Scholarship of Teaching and Learning in Sociology Workshop Is a Catalyst
by Carla B. Howery, Director,
Academic and Professional Affairs Program
The scholarship of teaching and learning in sociology took a great leap forward with an ASA conference on the topic last July and continuing through products during the course of this year and next. The goal of this effort is to build a more robust tradition of sociological research on teaching and learning.
Forty-five sociologists, at different kinds of institutions and varying career stages, met from July 20-23, 2000, on the campus of James Madison University, Harrisonburg, VA. The workshop was co-sponsored by the Carnegie Academy for the Scholarship of Teaching and Learning, the ASA’s Academic and Professional Affairs Program, the ASA’s Section on Undergraduate Education, and James Madison University.
Participants in the workshop were competitively selected and prepared an “orienting memo” summarizing research in a subfield of teaching and learning. These memos were distributed in advance of the workshop. The participants were divided into six working groups, each of which addressed an important topic in research on teaching and learning in sociology. The topics are:
Over the three days, each of the six working groups thrashed out “knowledge available” and “knowledge needed” on its topic, drawing on literature from many disciplines including sociology, and from higher education more generally. Each group met again during the ASA Annual Meeting to polish a draft of one or more articles summarizing research.

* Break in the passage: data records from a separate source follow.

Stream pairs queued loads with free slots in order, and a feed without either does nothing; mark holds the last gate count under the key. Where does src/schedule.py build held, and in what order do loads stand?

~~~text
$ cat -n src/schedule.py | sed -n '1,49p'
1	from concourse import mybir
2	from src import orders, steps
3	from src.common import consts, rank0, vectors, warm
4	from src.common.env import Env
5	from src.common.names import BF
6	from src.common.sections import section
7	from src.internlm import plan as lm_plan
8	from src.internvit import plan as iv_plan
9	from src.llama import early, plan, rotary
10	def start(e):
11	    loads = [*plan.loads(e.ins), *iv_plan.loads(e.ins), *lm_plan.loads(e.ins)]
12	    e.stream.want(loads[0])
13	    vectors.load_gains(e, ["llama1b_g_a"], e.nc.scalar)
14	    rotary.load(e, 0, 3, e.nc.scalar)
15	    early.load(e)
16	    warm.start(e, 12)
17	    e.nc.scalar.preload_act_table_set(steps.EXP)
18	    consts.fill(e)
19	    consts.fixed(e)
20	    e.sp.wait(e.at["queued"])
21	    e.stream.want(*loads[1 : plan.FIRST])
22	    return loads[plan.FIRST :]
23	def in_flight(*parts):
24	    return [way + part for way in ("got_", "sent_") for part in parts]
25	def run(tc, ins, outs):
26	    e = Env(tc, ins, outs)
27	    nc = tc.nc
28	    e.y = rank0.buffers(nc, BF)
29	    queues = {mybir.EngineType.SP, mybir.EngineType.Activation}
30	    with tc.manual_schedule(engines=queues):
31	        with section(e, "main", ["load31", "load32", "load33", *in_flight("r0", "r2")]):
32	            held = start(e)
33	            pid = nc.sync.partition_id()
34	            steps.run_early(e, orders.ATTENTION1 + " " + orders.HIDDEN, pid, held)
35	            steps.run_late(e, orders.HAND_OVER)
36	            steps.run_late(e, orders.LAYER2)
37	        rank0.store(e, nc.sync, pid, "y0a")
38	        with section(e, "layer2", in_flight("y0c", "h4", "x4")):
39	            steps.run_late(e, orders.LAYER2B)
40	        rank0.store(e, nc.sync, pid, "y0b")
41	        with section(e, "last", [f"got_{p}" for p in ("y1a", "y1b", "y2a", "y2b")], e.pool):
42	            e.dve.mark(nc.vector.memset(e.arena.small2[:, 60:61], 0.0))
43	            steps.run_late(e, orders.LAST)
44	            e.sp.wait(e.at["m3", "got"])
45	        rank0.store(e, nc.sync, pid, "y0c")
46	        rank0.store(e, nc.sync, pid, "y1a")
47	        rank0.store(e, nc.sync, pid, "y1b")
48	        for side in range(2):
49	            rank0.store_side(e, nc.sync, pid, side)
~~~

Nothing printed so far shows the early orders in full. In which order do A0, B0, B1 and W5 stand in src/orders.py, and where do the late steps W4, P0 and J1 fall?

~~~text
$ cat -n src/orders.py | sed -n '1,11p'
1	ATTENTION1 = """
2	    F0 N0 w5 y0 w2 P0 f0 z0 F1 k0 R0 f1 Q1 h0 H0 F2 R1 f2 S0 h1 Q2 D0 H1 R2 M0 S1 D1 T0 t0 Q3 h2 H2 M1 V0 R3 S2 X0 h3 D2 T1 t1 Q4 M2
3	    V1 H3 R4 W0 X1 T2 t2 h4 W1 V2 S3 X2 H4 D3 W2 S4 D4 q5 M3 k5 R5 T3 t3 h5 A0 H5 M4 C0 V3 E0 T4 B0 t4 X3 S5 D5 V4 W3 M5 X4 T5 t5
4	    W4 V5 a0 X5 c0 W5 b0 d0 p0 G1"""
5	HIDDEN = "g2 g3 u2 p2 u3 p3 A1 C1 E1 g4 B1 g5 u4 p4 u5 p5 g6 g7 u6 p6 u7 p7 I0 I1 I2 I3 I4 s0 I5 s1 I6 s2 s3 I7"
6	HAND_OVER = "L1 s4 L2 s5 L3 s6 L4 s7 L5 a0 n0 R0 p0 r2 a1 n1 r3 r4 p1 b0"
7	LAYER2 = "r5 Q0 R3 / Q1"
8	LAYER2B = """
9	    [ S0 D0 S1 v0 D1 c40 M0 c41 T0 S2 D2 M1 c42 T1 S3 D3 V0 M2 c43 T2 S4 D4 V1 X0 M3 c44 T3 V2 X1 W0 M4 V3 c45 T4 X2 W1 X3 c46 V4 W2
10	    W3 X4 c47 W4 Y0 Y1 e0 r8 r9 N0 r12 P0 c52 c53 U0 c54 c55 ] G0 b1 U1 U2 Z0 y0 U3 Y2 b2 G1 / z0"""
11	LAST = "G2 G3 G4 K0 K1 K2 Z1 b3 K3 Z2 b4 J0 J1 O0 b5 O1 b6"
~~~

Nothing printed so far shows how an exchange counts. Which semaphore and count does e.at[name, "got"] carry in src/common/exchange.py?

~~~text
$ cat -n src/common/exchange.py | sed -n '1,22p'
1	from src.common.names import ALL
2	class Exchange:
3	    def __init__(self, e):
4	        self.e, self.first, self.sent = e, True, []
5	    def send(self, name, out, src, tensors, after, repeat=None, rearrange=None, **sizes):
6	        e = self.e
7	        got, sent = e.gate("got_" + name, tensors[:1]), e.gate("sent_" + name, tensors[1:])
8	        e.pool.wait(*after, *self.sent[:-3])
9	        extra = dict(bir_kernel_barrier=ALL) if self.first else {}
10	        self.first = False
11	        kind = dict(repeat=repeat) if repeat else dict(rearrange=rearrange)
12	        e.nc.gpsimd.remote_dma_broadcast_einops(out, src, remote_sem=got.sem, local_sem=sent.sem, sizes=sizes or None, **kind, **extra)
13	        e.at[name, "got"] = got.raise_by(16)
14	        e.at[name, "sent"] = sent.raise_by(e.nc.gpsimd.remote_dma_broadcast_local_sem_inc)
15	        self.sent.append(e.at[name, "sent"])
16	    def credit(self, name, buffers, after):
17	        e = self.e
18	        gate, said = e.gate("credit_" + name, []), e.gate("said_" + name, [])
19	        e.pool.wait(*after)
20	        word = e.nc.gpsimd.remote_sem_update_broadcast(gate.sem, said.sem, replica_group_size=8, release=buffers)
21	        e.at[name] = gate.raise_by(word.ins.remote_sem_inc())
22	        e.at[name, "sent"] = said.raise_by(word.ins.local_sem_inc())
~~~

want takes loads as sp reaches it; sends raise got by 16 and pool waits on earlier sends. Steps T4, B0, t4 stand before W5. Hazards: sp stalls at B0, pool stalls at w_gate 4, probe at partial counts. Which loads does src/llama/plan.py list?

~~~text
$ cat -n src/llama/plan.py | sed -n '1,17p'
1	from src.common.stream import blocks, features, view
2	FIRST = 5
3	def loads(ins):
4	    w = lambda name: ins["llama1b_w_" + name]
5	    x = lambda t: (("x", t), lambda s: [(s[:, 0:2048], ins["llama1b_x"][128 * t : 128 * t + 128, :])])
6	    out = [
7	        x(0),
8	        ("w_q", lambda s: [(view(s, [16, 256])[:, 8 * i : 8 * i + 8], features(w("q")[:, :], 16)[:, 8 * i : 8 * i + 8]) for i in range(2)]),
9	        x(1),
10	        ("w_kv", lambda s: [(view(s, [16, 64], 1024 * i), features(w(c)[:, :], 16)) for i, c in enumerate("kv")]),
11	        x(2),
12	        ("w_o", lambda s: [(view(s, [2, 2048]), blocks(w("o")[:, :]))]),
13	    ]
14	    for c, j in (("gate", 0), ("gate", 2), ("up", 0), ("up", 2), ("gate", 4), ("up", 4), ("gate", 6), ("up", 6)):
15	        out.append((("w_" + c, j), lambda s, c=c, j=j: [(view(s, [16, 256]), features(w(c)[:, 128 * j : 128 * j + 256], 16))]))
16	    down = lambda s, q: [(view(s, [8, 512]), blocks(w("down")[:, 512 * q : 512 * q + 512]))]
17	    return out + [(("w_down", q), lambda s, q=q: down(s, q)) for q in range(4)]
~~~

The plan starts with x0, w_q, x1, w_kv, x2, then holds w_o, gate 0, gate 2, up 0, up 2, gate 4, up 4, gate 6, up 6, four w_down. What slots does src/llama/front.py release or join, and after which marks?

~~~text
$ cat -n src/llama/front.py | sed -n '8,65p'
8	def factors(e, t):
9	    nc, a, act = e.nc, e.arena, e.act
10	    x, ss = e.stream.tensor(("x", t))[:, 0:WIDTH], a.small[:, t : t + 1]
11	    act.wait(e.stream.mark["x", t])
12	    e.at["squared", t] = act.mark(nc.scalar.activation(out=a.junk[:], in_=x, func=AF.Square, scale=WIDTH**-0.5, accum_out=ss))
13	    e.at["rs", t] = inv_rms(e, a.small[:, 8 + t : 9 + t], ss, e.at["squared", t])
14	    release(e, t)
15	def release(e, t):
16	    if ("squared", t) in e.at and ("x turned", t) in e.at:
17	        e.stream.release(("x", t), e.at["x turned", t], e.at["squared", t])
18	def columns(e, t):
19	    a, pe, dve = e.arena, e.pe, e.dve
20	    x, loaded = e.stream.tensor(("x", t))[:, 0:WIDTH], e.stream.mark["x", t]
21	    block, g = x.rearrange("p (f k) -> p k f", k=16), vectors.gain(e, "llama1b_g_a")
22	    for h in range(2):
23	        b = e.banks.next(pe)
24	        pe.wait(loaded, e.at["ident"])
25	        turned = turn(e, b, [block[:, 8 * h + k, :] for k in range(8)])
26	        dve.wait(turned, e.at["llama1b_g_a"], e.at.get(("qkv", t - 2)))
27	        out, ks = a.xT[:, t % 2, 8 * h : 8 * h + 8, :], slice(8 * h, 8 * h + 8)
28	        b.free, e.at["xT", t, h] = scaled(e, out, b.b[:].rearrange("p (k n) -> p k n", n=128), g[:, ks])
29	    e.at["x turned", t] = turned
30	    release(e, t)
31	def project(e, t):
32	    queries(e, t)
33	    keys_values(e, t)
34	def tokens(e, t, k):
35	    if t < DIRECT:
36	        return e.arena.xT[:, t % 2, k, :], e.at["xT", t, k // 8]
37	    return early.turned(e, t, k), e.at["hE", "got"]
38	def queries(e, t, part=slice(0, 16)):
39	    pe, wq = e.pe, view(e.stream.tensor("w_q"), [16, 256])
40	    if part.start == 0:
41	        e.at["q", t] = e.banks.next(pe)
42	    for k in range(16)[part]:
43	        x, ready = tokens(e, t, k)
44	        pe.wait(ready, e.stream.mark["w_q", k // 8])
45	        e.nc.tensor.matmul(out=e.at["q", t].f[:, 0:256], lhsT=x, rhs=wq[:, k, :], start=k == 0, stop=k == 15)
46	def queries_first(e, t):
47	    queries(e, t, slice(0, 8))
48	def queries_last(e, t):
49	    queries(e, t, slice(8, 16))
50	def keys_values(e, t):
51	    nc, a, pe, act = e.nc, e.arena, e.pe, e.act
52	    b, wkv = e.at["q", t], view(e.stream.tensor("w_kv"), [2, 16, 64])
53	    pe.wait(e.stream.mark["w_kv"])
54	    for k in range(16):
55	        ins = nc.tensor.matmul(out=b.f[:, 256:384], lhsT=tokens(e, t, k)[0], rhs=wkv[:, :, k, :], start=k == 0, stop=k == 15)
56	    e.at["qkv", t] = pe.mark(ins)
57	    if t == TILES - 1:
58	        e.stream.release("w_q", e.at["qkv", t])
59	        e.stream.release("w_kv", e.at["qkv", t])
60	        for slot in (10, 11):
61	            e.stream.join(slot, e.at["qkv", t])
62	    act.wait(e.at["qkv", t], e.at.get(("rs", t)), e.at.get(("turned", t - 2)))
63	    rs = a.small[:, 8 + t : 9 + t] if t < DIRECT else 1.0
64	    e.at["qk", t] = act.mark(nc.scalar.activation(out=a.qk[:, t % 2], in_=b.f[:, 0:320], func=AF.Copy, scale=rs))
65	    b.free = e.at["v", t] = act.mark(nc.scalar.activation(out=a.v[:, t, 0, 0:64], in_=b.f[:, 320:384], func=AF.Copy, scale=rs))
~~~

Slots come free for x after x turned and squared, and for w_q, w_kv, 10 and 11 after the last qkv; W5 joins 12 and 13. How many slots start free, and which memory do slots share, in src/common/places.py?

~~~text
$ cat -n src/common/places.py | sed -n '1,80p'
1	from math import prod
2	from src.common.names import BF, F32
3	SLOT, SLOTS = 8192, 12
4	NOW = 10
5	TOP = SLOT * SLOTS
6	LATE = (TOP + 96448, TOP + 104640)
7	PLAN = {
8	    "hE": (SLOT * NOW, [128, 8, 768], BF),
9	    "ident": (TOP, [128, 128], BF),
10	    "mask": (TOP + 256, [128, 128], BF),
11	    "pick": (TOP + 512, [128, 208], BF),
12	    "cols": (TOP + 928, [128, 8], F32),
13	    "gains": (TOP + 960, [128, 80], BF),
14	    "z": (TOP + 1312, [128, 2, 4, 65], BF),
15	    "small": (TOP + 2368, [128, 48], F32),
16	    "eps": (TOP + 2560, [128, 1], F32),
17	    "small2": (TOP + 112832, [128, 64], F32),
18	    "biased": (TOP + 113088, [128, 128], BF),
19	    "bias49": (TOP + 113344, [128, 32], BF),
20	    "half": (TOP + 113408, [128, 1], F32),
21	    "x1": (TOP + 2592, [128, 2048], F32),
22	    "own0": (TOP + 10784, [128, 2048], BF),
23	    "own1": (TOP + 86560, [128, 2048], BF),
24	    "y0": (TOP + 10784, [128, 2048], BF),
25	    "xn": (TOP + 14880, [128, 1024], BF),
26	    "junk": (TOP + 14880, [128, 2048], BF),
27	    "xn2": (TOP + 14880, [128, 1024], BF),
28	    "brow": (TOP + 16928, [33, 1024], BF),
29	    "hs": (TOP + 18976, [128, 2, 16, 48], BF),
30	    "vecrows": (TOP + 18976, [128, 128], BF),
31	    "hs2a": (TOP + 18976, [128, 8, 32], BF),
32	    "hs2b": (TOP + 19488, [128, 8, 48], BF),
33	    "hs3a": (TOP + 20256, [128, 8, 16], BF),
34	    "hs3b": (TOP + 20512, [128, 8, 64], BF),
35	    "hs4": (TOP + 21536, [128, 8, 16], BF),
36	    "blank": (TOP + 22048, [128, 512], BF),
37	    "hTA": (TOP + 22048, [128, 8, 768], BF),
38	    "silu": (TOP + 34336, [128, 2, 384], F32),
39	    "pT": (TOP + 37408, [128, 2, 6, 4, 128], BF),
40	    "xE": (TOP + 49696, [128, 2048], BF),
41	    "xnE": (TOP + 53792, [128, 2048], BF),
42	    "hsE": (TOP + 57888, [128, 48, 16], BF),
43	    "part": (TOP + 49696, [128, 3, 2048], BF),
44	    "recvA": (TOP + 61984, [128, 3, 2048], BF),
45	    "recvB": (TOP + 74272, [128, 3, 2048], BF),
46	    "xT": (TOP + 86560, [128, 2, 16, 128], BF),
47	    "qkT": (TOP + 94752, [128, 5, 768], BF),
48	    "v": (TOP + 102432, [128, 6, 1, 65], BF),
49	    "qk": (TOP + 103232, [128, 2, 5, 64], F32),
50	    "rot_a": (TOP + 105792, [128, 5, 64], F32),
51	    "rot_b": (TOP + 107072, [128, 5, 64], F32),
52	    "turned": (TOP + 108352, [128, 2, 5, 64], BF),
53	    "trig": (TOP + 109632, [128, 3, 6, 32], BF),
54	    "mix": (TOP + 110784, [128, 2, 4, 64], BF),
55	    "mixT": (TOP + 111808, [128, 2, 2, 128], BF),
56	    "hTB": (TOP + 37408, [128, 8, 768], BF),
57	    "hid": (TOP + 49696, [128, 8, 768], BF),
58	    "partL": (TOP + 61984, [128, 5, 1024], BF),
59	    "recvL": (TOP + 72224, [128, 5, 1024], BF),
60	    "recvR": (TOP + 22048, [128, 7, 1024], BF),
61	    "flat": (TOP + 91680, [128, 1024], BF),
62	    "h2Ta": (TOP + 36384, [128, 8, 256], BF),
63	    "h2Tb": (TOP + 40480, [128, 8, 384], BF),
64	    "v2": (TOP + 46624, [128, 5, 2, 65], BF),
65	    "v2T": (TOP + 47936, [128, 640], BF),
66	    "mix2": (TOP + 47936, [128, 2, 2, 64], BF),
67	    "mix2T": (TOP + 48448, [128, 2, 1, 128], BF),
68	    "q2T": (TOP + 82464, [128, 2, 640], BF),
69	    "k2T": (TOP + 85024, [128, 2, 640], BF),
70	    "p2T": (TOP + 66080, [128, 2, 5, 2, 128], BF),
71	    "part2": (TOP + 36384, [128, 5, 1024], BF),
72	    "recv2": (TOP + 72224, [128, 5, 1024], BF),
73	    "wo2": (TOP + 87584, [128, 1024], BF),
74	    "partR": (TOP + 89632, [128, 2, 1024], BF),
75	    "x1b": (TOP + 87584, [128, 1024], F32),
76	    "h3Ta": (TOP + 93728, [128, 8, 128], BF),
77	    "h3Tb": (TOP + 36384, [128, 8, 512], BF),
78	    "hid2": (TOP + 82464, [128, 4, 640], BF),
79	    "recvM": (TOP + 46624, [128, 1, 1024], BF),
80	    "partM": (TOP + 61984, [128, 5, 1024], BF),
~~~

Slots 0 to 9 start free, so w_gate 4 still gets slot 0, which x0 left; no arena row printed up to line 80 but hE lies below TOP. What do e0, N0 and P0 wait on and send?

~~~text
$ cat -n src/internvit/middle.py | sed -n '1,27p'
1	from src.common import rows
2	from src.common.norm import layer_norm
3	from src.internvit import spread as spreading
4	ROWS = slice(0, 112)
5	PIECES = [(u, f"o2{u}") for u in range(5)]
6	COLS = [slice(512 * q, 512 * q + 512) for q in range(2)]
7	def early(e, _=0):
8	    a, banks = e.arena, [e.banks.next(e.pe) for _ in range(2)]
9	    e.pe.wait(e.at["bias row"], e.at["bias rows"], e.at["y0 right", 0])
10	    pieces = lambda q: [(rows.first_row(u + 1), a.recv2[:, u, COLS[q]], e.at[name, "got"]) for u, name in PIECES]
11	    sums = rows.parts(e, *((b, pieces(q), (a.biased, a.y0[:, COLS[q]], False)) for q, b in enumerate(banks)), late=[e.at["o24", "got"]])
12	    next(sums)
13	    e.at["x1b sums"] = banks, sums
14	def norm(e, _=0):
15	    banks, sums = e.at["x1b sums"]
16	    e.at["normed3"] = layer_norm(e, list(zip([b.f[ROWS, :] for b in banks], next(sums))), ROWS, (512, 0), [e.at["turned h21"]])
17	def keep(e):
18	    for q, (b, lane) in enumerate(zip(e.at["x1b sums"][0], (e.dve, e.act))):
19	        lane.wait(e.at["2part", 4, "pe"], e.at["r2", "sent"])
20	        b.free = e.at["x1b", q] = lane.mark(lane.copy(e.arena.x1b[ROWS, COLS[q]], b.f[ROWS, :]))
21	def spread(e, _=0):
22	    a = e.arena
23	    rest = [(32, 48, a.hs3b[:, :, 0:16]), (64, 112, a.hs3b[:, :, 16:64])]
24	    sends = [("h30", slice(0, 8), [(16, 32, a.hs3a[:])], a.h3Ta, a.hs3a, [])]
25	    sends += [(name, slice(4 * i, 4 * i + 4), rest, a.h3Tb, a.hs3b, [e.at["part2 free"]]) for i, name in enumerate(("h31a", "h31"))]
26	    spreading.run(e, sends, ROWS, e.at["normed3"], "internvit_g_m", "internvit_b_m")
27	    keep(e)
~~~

- Integrating Styles of Learning and Teaching
- Assessment of Faculty
- Curriculum and Student Assessment
- Partnerships between Community and Academy
- Technology and its Uses in Teaching and Learning
- Impacts of Institutional Contexts and Teaching and Learning
This workshop was a capstone to a set of events and initiatives on the scholarship of teaching and learning in sociology. Nine sociologists have been chosen as Carnegie Academy Scholars in Teaching and Learning. Each has been working on a project to advance our empirical understanding on topics from service learning to a more effective theory course to cumulative learning within the sociology major (See July-August 2000 Footnotes). A more explicit commitment to the scholarship of teaching is also evident in departments. University of Akron, for example, recently advertised a senior faculty position with a specialty in the scholarship of teaching and learning.
This workshop and the activities to follow are part of a substantial effort to chart the course of new and important sociological inquiry that can move beyond experiences of individual teachers and learners. The sociological lens with its emphasis on context, structure, culture, and group process—to name but a few—can produce scholarship of significance to sociology and to other fields of education and training. The papers from this conference are ripe for consideration by Teaching Sociology. Other modes of presentation at annual and regional meetings are planned. The Section on Undergraduate Education is committed as a body to the advancement of such scholarship for the benefit of sociology and beyond.